I have a collection of prescriptions from patients who have taken a second opinion from me, which have close to a dozen drugs for mild and asymptomatic Covid-19 being managed at home. It becomes a daily struggle for physicians who practice sound evidence-based medicine to counter the demands of patients when task forces recommend the contrary.

I think we need to start getting the message out that drugs are prescribed based on benefit-risk ratios, and when the benefit is clearly unproven, prescribing a drug equates to doing harm, violating the first principle of sound medicine. This harm has the potential to multiply several fold when polypharmacy leads to drugs interactions that can be potentially lethal. “Don’t just do something, stand there” is often what a clinical situation demands; the guidelines need to encourage us to do this rather than solve every medical concern with an added drug.

As a doctor do you come under pressure from families of patients to undertake a certain course of treatment because of the wide publicity given to certain drugs, treatments?

All the time. When patients take multiple opinions, they often choose the doctor who offers them the most number of pills. Ironically, the perception of risk plays an important role in such decisions, and doctors who prescribe less are often favoured for chronic diseases (which often may need regular and multiple drugs to prevent long-term consequences). So, the patient with chronic asthma often chooses the doctor who tells her/him that a long-term inhaler isn’t warranted (which is more often than not bad advice), while a patient full of fear and dread after being infected with Covid-19 finds it extremely unnerving to be treated by a doctor who prescribes vigilant inactivity and symptomatic treatment at home for a disease that has no drug proven to affect course in the initial stages.

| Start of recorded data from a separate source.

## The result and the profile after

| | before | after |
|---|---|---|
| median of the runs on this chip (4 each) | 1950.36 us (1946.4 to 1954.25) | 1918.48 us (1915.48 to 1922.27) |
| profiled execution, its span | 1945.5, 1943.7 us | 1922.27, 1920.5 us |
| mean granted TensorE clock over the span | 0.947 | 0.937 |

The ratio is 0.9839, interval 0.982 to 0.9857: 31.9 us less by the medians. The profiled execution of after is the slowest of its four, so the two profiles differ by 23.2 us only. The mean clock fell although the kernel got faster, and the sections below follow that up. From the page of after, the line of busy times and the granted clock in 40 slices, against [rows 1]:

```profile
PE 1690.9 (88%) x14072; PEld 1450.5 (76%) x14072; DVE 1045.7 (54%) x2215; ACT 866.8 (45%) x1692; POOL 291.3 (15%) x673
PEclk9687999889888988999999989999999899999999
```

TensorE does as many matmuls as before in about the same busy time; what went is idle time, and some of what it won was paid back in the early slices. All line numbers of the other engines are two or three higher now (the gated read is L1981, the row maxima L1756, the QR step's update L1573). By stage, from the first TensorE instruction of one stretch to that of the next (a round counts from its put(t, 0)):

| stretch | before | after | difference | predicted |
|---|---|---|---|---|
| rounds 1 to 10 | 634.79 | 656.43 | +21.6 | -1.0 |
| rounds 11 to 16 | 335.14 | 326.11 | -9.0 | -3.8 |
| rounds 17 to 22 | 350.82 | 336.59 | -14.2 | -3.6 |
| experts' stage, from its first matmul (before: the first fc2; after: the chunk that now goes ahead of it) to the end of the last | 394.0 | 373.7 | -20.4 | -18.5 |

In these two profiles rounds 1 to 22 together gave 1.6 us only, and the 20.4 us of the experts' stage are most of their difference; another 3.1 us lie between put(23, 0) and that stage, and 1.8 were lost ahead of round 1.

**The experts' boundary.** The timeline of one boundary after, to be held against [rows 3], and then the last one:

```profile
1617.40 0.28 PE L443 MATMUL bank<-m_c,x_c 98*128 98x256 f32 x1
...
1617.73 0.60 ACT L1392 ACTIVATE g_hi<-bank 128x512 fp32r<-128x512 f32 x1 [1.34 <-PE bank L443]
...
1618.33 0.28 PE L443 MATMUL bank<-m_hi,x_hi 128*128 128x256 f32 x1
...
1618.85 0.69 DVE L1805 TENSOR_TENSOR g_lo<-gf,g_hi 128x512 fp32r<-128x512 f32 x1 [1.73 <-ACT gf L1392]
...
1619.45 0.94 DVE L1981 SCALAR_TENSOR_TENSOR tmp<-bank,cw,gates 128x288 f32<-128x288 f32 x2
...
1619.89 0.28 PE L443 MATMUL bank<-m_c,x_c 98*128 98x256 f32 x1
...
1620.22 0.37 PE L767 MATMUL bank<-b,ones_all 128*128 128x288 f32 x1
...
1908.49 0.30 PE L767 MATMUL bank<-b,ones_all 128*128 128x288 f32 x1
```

It takes a lot of trust for a patient to take that leap of faith, even though it is what all physicians should be practicing. The pressure to prescribe therapies such as remdesivir, tocilizumab, and plasma is immense when patients are in severe stages of the disease, at the time when these modalities are least likely to have a meaningful effect.

You are also trained in epidemiology. Can you tell us if there is any change in age-specific incidence rates and/or deaths for Covid. Is there a case for opening up vaccination for all age groups?

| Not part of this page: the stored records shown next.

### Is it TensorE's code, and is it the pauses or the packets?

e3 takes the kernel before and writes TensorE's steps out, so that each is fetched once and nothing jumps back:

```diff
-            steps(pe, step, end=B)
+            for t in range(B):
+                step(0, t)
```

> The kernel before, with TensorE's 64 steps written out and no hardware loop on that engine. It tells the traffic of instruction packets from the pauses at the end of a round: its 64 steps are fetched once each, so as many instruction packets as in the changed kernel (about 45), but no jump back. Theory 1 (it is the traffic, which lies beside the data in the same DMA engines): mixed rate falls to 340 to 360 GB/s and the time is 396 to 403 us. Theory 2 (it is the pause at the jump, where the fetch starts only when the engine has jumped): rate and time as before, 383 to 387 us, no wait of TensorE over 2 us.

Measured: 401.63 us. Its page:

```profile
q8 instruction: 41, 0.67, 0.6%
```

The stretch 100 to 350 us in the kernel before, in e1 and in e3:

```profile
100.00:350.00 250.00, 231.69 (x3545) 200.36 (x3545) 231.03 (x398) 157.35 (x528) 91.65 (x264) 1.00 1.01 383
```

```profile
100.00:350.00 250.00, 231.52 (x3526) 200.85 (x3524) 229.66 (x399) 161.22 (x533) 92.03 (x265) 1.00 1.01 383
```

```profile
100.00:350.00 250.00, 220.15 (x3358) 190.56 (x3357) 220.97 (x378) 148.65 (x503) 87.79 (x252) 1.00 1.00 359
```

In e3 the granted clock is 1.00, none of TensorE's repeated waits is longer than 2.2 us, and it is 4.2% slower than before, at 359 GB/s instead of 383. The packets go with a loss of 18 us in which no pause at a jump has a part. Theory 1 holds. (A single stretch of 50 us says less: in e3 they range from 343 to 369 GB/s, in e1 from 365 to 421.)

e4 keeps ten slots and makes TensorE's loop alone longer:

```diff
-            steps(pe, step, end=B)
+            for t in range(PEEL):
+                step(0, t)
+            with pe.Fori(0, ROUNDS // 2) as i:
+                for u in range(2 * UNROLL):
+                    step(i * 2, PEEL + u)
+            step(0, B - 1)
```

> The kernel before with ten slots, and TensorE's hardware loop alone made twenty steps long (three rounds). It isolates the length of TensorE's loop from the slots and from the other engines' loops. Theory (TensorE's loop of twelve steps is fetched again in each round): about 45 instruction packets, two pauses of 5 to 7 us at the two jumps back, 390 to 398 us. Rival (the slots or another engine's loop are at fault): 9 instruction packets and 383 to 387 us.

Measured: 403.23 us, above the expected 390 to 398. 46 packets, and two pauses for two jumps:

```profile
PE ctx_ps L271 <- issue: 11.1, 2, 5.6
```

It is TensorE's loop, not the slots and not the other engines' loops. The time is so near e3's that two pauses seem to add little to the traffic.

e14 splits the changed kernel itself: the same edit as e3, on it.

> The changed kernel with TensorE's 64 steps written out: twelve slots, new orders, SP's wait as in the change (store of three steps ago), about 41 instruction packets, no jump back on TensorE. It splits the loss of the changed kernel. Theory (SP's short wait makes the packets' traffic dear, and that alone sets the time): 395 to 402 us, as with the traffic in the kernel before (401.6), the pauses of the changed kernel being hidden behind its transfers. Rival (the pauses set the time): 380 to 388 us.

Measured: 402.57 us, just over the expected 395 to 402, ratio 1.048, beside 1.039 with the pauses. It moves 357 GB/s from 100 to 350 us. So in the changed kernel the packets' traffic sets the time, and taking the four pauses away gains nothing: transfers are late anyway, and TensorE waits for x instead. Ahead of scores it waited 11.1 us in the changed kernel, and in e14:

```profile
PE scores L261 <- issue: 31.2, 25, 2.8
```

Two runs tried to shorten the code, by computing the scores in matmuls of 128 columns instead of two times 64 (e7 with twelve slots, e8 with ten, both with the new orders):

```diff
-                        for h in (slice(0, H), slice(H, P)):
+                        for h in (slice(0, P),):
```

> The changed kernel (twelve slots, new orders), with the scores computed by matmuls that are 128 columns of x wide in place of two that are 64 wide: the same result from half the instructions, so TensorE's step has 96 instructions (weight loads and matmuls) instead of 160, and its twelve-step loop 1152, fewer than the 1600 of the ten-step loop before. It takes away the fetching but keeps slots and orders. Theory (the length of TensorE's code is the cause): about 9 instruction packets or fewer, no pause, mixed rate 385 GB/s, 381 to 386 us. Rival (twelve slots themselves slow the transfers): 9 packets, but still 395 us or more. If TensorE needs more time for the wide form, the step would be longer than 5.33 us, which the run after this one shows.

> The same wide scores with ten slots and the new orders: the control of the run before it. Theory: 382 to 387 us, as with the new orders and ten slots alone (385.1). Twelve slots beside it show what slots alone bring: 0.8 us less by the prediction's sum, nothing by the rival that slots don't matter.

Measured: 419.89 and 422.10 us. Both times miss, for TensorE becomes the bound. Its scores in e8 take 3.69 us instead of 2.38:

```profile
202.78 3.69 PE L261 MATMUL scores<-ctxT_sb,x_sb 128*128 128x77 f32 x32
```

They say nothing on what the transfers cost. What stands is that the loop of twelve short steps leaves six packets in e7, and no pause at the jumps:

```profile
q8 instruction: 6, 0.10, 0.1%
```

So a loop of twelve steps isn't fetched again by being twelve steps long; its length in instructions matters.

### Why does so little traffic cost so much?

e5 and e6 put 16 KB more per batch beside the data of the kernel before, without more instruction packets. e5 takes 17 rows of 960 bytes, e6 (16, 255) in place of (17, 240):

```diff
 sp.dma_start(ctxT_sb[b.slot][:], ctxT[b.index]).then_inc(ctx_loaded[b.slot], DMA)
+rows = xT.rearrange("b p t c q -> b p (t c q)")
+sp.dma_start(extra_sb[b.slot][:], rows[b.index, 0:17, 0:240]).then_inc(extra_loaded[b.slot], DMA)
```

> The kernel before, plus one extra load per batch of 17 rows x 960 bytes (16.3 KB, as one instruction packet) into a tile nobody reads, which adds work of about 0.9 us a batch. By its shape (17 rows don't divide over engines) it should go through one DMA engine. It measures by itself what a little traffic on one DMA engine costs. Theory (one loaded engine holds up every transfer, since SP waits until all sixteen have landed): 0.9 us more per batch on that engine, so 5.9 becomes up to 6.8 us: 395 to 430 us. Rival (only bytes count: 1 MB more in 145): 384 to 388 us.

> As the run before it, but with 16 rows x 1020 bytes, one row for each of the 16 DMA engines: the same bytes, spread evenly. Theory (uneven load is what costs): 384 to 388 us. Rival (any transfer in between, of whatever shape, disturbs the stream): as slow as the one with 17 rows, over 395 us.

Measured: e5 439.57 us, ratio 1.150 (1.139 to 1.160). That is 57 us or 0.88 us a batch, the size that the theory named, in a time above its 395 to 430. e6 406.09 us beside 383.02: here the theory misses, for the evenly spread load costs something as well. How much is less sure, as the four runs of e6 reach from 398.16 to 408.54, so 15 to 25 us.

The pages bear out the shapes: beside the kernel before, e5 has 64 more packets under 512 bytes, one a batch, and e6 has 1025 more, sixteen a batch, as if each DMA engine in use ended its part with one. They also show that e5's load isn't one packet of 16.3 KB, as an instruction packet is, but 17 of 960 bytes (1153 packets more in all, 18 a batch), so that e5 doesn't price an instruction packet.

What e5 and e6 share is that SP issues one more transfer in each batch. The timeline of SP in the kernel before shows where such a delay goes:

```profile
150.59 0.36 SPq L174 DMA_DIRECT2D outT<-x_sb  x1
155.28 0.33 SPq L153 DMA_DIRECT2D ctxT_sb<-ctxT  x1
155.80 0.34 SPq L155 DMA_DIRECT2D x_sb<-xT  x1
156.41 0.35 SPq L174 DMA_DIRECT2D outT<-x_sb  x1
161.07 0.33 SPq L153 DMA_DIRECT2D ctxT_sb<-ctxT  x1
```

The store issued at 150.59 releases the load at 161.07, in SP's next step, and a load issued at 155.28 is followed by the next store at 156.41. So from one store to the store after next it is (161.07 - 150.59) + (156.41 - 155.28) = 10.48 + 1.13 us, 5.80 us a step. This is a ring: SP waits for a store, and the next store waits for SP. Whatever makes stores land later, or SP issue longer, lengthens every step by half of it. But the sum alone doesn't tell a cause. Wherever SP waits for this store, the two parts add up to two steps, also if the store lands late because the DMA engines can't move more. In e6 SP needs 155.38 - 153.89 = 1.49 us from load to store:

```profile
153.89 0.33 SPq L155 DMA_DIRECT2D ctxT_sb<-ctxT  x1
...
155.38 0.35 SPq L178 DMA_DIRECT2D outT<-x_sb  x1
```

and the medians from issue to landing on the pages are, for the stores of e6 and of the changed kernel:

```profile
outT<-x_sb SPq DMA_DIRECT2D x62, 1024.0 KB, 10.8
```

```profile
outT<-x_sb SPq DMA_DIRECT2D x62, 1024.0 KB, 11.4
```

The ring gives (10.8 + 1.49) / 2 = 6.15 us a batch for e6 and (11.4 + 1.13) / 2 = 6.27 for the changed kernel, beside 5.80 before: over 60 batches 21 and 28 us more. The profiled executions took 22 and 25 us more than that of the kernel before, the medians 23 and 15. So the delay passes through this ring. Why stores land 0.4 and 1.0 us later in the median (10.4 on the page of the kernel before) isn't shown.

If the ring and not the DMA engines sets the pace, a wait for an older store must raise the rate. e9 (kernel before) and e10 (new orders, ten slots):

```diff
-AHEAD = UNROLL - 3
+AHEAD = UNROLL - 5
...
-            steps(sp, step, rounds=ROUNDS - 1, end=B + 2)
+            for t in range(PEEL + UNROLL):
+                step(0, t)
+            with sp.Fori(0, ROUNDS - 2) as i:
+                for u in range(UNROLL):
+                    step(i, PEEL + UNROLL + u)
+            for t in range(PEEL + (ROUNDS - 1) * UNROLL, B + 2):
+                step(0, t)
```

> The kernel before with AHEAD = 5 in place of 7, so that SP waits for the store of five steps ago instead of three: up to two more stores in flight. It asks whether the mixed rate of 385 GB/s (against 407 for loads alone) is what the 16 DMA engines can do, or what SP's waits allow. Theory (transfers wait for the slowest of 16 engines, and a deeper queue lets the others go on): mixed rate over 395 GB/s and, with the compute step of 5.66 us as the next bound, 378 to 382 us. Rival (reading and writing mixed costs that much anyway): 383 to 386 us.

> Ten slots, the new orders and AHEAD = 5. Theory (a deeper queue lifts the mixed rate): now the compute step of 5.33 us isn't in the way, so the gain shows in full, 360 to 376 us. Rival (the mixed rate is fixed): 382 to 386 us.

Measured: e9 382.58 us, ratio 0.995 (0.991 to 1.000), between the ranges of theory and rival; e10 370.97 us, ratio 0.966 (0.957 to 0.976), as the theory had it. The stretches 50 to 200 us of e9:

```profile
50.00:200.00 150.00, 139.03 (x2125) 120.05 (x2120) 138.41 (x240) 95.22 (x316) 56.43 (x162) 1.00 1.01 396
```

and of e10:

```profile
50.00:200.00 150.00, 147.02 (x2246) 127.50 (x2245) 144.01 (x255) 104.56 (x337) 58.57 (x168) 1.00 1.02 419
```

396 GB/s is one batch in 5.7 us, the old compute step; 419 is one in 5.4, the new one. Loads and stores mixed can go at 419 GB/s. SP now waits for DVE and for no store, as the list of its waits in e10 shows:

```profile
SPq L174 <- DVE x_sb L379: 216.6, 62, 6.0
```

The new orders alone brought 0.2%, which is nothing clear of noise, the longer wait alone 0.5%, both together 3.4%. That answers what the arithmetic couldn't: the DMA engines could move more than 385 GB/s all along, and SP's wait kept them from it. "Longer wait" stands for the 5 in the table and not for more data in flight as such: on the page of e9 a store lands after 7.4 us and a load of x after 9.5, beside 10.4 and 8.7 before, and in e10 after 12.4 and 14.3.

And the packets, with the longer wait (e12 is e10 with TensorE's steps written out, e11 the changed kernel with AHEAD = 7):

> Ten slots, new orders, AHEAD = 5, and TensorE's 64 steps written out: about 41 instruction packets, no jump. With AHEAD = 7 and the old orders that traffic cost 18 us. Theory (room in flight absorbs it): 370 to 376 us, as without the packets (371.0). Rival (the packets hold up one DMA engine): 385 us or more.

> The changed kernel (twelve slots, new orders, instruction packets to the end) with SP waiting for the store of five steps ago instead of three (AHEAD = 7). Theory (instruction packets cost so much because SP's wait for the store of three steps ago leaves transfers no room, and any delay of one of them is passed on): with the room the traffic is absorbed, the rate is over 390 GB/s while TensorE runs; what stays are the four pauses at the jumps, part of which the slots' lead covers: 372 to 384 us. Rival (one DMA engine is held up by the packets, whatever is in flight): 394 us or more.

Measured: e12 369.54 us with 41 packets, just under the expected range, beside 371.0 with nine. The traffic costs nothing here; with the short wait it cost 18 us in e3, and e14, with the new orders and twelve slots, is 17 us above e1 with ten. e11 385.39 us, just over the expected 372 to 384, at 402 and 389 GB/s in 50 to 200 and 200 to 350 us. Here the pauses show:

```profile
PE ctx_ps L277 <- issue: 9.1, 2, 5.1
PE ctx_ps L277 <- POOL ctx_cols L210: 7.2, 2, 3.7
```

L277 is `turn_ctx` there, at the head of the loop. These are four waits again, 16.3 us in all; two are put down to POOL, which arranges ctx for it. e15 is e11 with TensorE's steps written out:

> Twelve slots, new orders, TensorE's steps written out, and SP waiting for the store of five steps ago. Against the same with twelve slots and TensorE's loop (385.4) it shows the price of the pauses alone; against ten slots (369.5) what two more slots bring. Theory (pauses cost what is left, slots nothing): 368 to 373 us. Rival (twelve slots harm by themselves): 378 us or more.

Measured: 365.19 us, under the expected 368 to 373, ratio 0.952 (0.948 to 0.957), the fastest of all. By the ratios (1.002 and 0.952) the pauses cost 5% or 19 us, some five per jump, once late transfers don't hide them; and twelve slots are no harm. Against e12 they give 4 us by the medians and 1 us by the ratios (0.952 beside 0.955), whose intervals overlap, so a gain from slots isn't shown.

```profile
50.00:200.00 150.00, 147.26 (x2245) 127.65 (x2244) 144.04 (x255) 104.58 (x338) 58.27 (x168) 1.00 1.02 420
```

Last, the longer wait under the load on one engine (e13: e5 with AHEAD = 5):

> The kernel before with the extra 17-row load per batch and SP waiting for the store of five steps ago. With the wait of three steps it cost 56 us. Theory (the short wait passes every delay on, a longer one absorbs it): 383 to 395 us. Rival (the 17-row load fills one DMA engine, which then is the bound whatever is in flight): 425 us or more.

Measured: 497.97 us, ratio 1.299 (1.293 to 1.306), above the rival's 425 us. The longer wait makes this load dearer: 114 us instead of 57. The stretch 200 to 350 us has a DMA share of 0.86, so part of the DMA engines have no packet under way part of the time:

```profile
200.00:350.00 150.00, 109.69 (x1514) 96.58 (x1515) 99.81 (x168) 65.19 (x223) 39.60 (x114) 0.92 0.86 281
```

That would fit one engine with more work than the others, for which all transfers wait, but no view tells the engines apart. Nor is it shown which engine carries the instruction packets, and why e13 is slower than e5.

The median age of the Indian population is 27 years, i.e. half of India’s population is under 27 years of age. When we have a surge in Covid-19 cases of the magnitude that we are presently experiencing, it should come as no surprise that a significant proportion of those infected are young. Indians tend to have cardiovascular risk factors (which are key predictors of the severity of Covid-19 disease) present a decade earlier than the ages at which these are incident in developed nations.

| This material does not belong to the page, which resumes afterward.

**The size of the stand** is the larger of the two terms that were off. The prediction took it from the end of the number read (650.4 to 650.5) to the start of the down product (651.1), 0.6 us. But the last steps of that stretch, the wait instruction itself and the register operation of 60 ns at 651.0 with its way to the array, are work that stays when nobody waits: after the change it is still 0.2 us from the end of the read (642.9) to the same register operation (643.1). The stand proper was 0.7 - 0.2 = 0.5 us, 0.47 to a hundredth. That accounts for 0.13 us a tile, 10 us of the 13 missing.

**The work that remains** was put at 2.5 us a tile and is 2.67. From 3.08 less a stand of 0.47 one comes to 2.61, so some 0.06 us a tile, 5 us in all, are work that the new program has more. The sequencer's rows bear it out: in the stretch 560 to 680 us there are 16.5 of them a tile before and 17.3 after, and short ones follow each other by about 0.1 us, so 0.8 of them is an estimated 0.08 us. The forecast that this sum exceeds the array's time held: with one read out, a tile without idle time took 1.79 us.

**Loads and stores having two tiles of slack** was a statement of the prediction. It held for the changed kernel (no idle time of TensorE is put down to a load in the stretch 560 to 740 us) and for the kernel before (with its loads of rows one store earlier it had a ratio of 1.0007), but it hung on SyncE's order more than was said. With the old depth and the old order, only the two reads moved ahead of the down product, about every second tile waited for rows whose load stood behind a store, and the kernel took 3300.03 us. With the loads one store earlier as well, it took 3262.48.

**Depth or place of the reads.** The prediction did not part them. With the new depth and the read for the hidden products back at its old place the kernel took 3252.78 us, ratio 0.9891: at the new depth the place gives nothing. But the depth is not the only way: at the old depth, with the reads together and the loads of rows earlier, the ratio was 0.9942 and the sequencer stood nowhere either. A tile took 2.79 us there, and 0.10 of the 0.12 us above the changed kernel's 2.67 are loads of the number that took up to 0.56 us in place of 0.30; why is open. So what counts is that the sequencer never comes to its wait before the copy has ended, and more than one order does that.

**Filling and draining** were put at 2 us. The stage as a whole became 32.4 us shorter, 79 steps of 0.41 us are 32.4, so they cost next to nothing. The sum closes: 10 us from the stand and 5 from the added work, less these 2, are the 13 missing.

As the numbers of those infected increase to significant magnitudes in younger individuals, rare events will begin to manifest, and we have been witnessing and hearing about deaths and severe disease in younger individuals. There is a strong case for opening up vaccination not only to prevent these unfortunate deaths, but also because herd immunity is an unattainable dream if you exclude over half the country’s population from a vaccination programme.